July saw China’s top steel makers go head-to-head with their Australian iron ore suppliers over price and procurement.
Australian mining giant Rio Tinto secured a record 96.5% year-on-year increase in iron ore contract prices after negotiations with Chinese steel firms, while Brazilian miner Vale followed suit with hikes of between 65% and 71%.
This left BHP Billiton, the world’s third-largest miner, to reach a pricing arrangement. BHP one-upped Rio and Vale, saying it wanted more than a 96.5% increase, as prices did not provide an adequate freight premium.
BHP rubbed salt on the wound when it then proposed ditching annual pricing agreements altogether in favor of a pricing index. The China Iron and Steel Association fired back, calling the suggested scheme an “improper and unfair” way to set ore prices.

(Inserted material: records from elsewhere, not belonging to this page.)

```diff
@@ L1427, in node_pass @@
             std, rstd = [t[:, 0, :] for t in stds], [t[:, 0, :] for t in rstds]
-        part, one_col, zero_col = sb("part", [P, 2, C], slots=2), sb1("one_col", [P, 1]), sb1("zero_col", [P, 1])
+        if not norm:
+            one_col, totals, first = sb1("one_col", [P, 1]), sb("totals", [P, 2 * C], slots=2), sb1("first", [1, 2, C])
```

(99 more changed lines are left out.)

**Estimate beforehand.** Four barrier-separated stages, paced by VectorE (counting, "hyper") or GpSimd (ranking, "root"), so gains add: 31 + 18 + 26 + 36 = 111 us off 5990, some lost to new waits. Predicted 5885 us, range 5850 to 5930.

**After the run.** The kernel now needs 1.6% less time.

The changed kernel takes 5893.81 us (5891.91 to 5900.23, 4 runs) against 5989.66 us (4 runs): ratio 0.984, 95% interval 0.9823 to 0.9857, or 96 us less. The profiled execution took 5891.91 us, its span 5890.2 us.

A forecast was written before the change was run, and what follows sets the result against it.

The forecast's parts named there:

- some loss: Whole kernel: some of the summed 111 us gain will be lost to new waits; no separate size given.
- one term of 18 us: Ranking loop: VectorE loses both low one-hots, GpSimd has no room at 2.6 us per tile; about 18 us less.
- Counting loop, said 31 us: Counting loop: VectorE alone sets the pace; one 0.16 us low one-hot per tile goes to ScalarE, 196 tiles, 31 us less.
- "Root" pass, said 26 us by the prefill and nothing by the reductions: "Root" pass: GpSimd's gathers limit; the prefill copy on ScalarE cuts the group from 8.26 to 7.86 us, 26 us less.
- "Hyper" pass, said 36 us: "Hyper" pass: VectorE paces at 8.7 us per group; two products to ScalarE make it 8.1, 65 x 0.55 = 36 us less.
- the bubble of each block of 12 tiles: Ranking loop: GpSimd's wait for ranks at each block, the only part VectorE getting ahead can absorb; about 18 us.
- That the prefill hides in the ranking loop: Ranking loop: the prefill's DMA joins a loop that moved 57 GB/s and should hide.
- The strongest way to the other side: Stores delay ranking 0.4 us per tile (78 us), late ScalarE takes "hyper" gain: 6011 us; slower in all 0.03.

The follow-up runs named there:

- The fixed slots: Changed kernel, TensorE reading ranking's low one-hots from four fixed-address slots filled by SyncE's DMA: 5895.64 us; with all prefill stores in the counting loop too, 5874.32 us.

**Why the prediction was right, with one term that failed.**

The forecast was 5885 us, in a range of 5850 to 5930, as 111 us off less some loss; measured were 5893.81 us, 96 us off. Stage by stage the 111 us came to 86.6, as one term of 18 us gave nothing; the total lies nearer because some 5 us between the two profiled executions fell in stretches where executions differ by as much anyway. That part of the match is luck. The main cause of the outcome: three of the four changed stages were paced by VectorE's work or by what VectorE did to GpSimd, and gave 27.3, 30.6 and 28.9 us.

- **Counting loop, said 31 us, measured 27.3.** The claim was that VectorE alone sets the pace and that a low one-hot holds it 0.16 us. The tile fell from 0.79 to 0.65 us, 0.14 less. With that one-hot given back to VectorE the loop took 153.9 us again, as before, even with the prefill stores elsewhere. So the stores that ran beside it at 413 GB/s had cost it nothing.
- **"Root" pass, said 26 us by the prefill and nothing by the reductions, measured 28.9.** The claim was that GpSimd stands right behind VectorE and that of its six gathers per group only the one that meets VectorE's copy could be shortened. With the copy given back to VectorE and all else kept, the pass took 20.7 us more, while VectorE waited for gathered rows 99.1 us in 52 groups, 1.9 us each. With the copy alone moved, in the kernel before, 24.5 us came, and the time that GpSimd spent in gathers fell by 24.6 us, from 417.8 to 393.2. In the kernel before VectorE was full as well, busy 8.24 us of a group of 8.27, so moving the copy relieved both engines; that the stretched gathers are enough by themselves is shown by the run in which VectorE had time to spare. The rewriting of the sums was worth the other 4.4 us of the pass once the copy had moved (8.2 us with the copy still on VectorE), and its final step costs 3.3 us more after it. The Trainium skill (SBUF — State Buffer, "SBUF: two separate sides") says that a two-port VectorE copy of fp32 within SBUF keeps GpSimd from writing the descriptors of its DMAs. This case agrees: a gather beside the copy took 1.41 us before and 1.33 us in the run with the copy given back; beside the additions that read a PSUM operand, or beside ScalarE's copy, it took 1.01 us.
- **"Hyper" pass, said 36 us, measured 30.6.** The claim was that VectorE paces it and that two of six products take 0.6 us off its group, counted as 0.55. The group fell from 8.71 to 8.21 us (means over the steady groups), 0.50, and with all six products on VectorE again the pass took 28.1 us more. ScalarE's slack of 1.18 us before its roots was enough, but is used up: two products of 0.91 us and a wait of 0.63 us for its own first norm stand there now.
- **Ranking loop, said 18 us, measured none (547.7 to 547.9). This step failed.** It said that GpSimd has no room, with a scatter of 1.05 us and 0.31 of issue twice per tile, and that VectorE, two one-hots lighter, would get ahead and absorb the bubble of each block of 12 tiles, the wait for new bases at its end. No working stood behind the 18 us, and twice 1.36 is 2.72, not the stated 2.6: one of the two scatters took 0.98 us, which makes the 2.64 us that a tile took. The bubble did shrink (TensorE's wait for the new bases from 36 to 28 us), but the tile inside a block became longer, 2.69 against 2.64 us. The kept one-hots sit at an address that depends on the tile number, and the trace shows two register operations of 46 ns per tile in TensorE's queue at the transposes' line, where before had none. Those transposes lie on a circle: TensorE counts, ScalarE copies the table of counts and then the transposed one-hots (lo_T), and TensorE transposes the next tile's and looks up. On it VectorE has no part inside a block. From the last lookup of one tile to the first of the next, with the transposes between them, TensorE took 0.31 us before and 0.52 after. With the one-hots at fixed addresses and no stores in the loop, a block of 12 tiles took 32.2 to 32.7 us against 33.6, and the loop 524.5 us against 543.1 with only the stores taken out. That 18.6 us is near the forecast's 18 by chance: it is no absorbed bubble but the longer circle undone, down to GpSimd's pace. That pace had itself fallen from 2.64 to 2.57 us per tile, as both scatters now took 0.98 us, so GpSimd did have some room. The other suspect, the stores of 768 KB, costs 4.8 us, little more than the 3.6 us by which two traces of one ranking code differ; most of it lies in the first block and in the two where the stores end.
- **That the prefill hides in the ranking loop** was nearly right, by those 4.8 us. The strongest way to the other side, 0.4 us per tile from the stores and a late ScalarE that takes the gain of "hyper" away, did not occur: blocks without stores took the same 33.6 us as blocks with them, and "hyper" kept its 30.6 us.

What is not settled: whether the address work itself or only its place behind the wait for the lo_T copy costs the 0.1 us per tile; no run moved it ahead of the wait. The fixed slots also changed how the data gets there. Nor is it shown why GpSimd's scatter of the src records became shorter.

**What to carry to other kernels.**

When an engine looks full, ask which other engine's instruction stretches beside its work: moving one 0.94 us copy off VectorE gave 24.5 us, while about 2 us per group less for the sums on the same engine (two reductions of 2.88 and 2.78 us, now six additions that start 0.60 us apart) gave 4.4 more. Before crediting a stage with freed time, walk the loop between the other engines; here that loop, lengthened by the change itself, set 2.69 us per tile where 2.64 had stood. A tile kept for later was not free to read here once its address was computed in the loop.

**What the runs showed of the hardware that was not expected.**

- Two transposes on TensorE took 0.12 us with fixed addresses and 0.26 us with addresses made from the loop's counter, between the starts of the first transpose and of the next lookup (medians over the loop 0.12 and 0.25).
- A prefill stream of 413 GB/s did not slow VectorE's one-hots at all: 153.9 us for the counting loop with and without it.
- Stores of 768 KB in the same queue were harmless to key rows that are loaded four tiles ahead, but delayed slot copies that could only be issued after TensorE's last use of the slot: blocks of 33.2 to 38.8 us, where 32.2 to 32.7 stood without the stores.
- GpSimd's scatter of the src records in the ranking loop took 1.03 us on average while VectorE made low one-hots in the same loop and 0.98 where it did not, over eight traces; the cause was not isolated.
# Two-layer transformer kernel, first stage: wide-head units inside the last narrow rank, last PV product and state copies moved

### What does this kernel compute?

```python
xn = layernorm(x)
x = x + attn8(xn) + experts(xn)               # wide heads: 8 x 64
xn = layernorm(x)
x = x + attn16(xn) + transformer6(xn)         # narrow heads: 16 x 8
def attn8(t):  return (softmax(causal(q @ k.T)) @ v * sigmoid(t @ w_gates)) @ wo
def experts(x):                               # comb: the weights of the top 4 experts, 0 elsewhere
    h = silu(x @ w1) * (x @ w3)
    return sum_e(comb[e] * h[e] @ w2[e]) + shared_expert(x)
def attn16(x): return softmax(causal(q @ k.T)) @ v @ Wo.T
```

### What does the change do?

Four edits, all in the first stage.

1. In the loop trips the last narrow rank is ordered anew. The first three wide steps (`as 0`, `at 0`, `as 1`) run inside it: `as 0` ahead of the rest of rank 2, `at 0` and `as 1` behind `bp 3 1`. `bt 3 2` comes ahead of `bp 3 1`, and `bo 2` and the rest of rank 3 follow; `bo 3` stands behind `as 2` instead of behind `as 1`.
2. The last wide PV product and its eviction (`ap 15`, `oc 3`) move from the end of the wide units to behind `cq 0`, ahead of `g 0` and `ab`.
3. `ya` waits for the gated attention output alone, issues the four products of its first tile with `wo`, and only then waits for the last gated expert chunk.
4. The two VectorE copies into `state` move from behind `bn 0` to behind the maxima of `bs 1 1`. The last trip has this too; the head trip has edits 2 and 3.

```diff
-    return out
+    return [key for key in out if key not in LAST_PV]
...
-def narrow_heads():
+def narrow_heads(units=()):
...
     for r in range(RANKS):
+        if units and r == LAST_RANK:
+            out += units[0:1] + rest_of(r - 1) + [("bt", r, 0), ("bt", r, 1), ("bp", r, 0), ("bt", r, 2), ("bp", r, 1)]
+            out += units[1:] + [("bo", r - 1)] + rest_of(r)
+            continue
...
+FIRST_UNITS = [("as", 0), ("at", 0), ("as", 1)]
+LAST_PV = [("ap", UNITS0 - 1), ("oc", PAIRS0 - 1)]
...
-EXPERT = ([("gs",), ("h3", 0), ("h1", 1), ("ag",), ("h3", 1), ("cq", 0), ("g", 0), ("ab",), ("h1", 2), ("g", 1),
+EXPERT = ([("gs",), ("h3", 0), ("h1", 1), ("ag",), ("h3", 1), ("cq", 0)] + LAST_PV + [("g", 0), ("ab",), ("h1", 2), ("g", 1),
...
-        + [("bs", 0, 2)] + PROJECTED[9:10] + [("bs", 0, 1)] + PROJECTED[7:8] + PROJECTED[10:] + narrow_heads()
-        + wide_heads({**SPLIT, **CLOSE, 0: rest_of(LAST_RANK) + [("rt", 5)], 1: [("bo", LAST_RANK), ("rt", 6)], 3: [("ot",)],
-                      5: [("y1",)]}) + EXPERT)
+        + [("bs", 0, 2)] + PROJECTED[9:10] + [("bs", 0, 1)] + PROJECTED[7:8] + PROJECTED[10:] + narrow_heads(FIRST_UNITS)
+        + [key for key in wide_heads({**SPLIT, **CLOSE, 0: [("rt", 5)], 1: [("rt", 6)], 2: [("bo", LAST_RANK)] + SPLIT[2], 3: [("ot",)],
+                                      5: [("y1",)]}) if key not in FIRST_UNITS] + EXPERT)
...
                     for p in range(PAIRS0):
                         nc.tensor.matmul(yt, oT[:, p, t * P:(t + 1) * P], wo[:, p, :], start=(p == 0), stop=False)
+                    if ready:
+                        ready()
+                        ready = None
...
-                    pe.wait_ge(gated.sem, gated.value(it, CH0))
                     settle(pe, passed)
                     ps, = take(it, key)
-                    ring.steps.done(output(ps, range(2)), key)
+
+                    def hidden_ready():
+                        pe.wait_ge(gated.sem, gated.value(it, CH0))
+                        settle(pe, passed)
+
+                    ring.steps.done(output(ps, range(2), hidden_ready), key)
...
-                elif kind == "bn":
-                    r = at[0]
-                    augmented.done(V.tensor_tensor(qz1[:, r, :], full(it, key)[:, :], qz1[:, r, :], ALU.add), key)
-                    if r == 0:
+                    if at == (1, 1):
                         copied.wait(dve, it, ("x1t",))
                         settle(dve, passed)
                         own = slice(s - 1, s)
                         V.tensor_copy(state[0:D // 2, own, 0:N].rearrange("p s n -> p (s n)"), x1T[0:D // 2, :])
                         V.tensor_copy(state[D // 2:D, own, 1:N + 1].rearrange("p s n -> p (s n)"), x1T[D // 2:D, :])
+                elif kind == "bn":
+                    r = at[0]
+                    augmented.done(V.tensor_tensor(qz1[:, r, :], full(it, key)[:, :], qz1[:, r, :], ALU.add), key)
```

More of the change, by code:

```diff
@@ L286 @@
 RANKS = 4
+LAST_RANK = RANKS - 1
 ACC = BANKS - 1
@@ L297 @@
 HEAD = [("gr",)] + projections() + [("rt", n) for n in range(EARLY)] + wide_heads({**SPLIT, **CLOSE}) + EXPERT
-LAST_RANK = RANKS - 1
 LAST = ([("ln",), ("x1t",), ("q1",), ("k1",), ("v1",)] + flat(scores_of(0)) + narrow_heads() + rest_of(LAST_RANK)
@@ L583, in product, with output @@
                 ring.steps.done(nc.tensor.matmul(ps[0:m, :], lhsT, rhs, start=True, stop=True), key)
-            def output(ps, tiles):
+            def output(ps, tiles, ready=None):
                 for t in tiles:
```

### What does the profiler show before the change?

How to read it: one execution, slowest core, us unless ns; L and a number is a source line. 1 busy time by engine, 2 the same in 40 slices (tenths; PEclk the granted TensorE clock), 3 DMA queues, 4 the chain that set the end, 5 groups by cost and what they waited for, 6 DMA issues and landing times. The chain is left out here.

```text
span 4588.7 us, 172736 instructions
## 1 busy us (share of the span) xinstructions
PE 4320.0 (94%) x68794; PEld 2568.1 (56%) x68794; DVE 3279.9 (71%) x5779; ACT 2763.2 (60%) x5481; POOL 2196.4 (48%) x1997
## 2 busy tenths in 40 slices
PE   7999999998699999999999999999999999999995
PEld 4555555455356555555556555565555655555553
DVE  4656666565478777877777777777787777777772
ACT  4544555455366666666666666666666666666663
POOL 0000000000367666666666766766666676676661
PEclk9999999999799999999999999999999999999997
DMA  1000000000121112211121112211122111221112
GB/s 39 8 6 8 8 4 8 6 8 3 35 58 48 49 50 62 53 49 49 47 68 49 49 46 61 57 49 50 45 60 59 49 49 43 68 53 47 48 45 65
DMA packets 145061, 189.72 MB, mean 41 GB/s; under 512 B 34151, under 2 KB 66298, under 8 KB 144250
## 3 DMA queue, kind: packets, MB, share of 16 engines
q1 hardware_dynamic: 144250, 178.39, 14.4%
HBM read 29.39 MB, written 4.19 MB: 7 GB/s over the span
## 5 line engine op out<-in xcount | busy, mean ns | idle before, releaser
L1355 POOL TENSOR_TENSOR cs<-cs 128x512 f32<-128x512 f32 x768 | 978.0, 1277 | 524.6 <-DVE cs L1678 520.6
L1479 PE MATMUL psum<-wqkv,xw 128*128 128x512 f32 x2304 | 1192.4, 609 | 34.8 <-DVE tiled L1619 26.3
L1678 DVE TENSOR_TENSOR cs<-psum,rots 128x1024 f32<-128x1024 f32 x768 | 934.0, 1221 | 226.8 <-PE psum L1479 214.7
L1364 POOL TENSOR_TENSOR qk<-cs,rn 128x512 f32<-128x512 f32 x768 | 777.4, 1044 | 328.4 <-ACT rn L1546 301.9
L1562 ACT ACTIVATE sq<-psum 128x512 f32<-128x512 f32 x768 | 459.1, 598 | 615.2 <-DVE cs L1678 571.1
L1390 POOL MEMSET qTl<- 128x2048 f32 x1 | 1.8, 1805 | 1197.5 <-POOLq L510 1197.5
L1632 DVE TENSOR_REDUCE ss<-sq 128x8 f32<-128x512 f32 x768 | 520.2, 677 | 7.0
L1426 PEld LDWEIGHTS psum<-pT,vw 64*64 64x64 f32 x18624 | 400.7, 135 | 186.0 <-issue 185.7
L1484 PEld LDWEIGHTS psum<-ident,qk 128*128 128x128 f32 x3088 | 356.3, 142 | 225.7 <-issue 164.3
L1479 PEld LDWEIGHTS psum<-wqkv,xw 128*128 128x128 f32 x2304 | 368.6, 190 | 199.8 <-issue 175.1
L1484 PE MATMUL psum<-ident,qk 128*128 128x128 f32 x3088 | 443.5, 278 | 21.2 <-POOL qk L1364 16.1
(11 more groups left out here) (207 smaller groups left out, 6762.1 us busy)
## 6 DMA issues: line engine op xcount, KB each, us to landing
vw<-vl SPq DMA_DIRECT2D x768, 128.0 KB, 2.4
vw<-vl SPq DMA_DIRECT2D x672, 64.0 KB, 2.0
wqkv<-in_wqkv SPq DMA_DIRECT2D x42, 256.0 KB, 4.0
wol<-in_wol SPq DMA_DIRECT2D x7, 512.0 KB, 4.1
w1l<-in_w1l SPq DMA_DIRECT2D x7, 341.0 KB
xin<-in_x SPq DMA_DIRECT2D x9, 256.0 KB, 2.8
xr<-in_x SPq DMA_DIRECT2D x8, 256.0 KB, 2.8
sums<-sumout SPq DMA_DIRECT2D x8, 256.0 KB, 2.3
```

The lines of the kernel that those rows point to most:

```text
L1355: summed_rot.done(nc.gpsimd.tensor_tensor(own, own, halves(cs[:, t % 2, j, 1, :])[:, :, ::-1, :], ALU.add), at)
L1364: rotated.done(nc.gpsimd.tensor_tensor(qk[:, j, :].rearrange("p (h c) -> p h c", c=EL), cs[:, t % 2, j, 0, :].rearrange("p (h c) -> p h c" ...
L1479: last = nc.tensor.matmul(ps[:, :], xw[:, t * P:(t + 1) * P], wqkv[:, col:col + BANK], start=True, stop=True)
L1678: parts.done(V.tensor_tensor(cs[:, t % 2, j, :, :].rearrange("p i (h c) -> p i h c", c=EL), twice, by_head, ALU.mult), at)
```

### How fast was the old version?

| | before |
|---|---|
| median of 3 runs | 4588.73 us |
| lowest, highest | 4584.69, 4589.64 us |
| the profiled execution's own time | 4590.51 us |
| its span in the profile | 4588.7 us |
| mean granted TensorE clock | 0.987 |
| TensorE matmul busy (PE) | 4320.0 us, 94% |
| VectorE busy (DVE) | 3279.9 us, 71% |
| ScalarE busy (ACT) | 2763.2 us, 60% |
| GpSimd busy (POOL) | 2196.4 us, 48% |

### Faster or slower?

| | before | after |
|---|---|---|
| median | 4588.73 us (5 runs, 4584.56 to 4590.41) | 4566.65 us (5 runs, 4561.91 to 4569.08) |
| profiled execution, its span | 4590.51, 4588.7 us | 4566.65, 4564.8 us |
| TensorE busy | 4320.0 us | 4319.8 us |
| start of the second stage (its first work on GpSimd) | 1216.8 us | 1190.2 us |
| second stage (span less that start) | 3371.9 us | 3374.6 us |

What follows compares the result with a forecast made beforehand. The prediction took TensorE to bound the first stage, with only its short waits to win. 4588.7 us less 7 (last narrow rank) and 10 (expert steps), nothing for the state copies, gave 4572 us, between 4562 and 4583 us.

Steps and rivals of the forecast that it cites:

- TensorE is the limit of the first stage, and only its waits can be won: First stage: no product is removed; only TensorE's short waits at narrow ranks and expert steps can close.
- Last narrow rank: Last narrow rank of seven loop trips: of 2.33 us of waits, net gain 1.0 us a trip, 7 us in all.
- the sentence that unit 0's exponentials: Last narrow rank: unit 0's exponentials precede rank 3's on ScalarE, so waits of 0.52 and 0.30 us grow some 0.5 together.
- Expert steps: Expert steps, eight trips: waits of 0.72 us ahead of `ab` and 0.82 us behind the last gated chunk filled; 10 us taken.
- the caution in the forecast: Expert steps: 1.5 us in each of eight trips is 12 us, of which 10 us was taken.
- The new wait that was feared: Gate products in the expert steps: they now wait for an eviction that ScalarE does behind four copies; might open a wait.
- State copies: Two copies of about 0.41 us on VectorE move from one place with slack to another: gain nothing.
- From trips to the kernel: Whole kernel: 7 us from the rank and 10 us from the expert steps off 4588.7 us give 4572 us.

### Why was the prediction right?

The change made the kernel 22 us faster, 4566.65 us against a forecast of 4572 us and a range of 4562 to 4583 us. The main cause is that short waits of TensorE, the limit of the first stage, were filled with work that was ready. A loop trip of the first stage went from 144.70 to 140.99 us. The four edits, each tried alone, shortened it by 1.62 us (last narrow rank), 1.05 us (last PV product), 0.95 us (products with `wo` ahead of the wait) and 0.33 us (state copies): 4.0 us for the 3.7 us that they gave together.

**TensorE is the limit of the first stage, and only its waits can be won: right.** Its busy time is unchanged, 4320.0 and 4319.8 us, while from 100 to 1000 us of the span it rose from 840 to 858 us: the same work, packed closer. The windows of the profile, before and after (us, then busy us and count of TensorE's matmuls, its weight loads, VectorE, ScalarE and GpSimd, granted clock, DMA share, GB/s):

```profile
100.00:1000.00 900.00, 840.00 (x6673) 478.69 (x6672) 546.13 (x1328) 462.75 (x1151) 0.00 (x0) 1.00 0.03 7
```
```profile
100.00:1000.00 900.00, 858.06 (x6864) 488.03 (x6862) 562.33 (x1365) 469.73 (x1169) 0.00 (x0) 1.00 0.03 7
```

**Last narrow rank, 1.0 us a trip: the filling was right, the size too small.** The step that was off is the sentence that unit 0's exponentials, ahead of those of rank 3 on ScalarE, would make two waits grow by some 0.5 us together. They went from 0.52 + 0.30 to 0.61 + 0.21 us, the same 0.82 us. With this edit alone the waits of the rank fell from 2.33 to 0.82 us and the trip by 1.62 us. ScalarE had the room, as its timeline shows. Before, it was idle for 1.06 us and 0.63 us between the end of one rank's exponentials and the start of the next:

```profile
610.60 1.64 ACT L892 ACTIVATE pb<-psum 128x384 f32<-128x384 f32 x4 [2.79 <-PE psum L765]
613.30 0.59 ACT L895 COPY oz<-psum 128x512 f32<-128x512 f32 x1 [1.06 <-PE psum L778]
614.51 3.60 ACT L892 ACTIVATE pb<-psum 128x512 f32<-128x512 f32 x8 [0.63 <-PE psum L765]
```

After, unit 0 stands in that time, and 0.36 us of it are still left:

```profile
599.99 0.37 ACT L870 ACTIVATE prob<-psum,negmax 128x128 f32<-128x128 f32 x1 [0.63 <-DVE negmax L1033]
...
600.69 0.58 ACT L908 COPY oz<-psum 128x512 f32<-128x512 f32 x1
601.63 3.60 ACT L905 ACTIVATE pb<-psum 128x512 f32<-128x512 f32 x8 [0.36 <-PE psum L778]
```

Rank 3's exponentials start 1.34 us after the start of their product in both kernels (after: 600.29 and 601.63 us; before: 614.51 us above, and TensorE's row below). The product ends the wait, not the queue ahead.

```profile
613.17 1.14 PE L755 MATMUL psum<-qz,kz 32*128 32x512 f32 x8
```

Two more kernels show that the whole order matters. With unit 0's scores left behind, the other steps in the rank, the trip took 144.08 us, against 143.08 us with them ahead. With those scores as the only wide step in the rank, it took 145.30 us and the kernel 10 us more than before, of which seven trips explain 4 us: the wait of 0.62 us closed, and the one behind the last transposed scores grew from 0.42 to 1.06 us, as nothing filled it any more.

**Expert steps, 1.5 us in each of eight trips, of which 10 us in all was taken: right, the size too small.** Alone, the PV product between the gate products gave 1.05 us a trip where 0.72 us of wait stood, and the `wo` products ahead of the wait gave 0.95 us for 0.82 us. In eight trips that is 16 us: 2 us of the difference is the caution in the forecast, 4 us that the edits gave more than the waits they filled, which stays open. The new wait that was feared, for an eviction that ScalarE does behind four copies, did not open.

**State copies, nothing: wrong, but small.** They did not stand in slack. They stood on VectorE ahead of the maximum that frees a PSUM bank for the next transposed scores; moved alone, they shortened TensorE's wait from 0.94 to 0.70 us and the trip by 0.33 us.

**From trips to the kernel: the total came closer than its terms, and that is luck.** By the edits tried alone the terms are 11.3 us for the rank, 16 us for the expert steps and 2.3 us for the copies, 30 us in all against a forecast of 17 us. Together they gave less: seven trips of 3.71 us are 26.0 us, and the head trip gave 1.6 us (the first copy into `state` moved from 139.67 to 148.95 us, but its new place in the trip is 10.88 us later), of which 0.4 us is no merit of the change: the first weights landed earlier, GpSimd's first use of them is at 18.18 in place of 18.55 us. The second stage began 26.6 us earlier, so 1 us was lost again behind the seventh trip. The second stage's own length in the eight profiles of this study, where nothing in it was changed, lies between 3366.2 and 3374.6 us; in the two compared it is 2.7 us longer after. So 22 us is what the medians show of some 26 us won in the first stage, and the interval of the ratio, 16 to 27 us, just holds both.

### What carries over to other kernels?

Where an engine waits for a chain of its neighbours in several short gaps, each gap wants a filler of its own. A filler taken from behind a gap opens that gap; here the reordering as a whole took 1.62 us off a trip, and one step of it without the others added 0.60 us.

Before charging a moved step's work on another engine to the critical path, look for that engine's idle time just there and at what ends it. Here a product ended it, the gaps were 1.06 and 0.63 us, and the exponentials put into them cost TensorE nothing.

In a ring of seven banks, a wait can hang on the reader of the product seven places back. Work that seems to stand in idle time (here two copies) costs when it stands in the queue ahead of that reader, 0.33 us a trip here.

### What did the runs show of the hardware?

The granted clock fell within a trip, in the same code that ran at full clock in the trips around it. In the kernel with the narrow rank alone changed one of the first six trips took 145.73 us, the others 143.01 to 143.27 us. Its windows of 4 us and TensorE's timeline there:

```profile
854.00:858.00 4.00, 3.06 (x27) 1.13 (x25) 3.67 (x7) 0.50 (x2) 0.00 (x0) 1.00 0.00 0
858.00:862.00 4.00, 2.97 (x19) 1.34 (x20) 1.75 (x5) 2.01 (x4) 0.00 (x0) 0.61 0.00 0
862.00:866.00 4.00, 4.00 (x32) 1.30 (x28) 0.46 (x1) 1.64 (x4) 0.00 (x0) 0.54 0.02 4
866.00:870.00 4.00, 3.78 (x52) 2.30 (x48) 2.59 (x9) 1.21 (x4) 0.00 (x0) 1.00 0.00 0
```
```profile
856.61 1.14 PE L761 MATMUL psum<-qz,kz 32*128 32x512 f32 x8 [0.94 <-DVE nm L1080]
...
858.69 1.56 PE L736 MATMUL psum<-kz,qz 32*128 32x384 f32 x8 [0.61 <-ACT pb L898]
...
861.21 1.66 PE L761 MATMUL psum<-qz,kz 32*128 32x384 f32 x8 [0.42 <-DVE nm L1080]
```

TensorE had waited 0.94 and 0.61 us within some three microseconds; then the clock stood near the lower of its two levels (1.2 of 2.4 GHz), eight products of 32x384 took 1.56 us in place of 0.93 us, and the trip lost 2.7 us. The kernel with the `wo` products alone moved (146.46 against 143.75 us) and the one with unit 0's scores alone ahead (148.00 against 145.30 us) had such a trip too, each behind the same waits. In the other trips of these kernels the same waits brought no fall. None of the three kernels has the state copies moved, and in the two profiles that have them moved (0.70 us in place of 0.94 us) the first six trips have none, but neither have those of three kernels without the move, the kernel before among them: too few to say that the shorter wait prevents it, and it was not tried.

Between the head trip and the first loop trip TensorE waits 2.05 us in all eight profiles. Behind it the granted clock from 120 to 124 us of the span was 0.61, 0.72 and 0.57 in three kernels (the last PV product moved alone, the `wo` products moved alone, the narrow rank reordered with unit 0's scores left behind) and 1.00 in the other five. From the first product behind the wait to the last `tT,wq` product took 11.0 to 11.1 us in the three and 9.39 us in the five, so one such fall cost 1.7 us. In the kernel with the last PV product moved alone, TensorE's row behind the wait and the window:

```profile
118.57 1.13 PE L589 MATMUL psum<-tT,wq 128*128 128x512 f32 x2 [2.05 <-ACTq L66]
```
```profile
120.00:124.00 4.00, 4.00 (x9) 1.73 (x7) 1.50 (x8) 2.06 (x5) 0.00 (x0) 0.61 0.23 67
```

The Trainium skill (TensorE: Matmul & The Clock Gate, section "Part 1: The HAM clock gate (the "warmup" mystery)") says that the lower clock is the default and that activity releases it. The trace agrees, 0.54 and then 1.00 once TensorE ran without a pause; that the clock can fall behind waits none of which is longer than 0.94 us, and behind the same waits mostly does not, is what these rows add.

Brief murmurs of a Chinese boycott of BHP iron ore were summarily quashed 10 days later when Baosteel, the country’s second-largest steel maker, acquiesced to a 97% price increase – under an annual contract set-up that will start from April 1.
Other Chinese steel makers sought to take matters into their own hands.
Beijing-based Shougang’s US$4.3 million bid for 19.9% of Property Resources failed to receive regulatory approval in Australia, meeting a similar fate as its April bid for a stake in Mount Gibson.
Sinosteel had better luck. After thwarting Perth-based Midwest Corp’s proposed merger with local rival Murchison Metals, Sinosteel proceeded to buy shares from four Midwest directors to cross the 50% threshold and gain a controlling stake in the miner.
It is the first successful hostile bid by a Chinese company abroad, and it will allow Sinosteel to accelerate mining and transportation development and ship iron ore to China by itself. Who needs a middleman?